LA MOSTRA. A palazzo Cordellina in contrà Riale a Vicenza, fino al 23 giugno, nella sede d’onore della Bertoliana è allestita la prima mostra scientifica di ampio respiro su Cristoforo Dall’Acqua. Si tratta di un’esposizione di alto livello, sia per i contenuti e sia per l’eleganza dell’allestimento. Intitolata “Vicenza in scena. Realtà e visione nelle vedute di Cristoforo Dall’Acqua”, è curata da Laura Sbicego e da Chiara Bombardini, funzionaria della biblioteca la prima, studiosa dell’artista la seconda al punto da dedicargli un “phd” all’università. Incisioni, libri, dipinti raccontano la vita – non sempre facile – di questo artista, tanto noto a Vicenza (le riproduzioni delle sue incisioni si trovano dappertutto, anche nei bar) quanto finora poco esplorato e conosciuto. E’ la prima mostra della presidenza di Chiara Visentin alla Bertoliana. Come si dice: se il buongiorno si vede dal mattino…

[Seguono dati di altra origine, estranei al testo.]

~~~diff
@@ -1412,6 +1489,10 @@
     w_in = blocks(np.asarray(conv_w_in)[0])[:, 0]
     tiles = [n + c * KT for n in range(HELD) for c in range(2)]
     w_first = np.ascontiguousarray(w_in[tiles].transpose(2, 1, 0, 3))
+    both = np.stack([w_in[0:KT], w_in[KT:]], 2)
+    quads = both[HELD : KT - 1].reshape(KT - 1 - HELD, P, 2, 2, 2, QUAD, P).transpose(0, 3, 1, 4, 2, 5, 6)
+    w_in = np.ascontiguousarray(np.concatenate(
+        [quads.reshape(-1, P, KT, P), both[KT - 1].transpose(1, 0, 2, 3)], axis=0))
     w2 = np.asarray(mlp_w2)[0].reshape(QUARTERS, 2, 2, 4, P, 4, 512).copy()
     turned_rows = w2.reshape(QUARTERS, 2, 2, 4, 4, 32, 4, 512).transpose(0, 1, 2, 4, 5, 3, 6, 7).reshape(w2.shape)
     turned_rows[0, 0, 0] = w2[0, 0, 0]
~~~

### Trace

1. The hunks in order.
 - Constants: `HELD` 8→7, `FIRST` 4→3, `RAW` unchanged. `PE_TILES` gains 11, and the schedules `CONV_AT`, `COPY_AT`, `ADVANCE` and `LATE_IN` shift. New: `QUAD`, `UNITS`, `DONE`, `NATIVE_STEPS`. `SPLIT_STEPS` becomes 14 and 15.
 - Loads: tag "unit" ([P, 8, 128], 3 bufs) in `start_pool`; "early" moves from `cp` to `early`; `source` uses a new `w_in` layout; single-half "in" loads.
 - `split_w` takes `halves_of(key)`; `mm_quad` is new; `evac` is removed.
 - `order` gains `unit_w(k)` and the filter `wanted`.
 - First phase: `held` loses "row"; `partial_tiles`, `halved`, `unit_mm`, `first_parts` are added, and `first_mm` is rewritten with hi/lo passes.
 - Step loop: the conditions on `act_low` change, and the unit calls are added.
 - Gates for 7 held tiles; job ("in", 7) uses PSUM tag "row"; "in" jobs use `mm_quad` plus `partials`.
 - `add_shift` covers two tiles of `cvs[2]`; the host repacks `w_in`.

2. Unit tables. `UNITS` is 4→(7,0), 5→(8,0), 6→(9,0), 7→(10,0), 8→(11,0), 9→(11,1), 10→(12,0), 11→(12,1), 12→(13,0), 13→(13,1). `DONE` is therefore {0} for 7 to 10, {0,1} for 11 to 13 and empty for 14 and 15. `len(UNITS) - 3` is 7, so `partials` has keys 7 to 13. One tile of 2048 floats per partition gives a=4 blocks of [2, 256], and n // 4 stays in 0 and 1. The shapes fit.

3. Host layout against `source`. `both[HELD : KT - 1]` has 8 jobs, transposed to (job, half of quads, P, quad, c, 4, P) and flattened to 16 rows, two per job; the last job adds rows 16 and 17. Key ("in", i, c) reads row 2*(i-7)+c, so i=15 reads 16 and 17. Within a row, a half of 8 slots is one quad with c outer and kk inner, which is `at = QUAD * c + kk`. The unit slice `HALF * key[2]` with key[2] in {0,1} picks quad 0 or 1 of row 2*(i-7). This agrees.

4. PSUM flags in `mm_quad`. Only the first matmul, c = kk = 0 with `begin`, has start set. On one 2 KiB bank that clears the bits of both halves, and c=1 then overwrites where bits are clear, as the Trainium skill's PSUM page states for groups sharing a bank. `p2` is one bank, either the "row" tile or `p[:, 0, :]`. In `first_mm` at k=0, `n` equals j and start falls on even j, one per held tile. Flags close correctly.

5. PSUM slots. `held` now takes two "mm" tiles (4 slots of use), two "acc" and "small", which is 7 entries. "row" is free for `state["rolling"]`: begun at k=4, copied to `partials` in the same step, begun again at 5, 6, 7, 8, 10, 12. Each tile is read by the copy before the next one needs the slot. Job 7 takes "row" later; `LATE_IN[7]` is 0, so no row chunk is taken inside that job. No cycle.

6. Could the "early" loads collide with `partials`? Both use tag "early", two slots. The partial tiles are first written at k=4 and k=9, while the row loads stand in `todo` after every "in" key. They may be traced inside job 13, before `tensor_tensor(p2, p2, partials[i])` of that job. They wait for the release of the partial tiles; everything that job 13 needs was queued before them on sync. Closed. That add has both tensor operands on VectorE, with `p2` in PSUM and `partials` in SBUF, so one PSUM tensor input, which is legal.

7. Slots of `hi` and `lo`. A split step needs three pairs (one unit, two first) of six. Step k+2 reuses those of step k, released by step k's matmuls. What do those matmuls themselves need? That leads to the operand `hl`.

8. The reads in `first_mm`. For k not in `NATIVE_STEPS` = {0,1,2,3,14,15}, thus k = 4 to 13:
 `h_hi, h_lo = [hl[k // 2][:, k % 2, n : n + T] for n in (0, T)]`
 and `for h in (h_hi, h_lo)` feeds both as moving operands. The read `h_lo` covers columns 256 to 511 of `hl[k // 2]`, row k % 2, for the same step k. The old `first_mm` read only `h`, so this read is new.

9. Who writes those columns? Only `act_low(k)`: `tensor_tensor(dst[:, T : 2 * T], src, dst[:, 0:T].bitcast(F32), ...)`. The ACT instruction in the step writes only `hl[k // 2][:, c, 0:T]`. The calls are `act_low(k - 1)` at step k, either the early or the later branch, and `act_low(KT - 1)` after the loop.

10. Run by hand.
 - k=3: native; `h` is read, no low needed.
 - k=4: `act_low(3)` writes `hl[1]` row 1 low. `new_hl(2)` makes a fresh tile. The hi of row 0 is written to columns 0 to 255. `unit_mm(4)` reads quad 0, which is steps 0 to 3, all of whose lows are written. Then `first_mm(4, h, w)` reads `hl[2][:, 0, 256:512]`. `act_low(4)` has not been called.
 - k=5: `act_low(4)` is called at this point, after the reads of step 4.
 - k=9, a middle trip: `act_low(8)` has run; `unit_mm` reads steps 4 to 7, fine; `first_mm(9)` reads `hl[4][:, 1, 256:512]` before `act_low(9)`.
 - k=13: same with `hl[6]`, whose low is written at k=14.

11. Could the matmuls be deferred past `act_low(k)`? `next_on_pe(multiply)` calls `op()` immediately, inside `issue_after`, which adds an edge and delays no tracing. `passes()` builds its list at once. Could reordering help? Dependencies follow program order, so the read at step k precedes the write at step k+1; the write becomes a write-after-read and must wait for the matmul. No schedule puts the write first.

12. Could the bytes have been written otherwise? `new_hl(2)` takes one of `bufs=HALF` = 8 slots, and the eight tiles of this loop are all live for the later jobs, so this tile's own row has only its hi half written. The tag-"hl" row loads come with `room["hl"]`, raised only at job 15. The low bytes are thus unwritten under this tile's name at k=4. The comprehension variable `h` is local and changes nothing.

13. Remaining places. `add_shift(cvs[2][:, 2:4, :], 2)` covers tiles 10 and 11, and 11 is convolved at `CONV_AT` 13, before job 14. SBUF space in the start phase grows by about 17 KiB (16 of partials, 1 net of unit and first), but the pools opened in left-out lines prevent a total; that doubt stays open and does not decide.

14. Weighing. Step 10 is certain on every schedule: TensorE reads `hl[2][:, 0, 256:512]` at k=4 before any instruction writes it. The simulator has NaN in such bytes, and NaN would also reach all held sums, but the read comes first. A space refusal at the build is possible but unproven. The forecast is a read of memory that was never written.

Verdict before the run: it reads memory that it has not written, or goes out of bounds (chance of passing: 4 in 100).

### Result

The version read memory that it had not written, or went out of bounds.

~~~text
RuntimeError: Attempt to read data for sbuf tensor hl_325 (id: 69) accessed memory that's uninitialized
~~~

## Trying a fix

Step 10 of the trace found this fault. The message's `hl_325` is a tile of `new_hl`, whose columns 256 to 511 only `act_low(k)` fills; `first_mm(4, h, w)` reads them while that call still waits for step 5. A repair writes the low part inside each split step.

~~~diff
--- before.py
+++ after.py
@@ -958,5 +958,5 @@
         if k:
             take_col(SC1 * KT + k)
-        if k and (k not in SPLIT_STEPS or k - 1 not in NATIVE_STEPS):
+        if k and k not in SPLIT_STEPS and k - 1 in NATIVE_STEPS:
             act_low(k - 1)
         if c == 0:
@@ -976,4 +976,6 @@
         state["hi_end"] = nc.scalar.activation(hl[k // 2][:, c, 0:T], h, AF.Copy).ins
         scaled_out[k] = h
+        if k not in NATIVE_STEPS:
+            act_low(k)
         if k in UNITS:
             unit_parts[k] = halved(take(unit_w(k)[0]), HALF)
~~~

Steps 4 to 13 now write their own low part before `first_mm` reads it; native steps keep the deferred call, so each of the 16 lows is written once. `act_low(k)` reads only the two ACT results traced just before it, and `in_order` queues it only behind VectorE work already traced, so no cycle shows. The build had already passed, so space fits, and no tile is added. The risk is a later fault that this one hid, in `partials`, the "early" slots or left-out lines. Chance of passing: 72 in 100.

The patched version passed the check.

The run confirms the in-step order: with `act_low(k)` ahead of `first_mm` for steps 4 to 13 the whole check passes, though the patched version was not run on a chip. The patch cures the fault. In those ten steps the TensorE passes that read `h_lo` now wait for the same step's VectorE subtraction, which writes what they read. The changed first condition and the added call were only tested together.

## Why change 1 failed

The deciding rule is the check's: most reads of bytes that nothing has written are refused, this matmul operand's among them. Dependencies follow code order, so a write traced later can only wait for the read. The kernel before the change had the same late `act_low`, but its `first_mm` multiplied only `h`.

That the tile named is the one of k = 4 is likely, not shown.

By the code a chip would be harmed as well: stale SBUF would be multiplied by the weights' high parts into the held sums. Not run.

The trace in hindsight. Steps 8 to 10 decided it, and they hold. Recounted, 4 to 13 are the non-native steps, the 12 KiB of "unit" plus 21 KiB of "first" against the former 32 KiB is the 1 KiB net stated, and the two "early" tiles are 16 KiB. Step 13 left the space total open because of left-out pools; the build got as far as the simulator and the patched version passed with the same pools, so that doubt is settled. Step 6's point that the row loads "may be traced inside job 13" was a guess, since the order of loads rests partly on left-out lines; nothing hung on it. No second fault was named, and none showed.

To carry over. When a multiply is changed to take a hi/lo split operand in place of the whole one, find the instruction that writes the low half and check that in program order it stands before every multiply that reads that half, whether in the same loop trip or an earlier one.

L’UOMO E L’ARTISTA DAL CARATTERE FOCOSO.  Tutto attorno a lui odora di mistero. E anche di sfortuna, compresa la morte. Cristoforo Dall’Acqua (1734-1787) vive nel Settecento veneziano di Canaletto, che ha 33 anni più di lui, di Antonio Vivaldi, che muore sette anni dopo la sua nascita, di Carlo Goldoni e di Giacomo Casanova, che ha solo nove anni più di lui. Il padre Valentino è pittore, lo zio Giandomenico è perito: disegna la pianta di Vicenza del 1711, e molte sue opere saranno utili al nipote per le sue incisioni. Cristoforo nasce il primo aprile del 1734: è figlio d’arte, la sua casa-bottega si trova tra Santa Croce e i Carmini. A diciannove anni, nel 1753, produce la prima stampa artistica per l’editore Conzatti di Padova. Fra il 1757 e il 1764, cioè tra i 23 e i 29 anni, collabora con i Remondini di Bassano, celebri mercanti d’arte che arrivarono sino in Russia. Loro gli mandavano a Vicenza i disegni, specie di Antonio Novelli, e lui li trasformava in incisioni. Non avrà mai un rapporto facile (nè felice) con i Remondini. La corrispondenza testimonia solenni arrabbiature dell’artista con l’editore: l’uno voleva essere pagato di più, l’altro cercava di risparmiare. Aveva un carattere fumino, il Nostro. Anni dopo, nella sua maturità, se la prende anche con Ottavio Bertotti Scamozzi, che l’aveva ingaggiato per illustrare il suo Forestiere istruito. Consapevole del suo valore, Dall’Acqua chiedeva più soldi per il suo lavoro, ma il vecchio architetto se ne domandava il motivo: “Che cosa mai dovesse fare dei quattrini Dall’Acqua – si chiedeva – visto che Vicenza non era Venezia e i motivi di divertimento erano scarsi?”. Insomma, i due litigano e il rapporto si interrompe. I soldi furono un suo problema costante: anche se proveniva da una famiglia non indigente, i quattrini rappresentavano un assillo: in una lettera spiega chiaramente che non ha i soldi per pagare l’affitto. Nella foto accanto, Cristoforo Dall’Acqua in un ritratto di Felice Boscarati. 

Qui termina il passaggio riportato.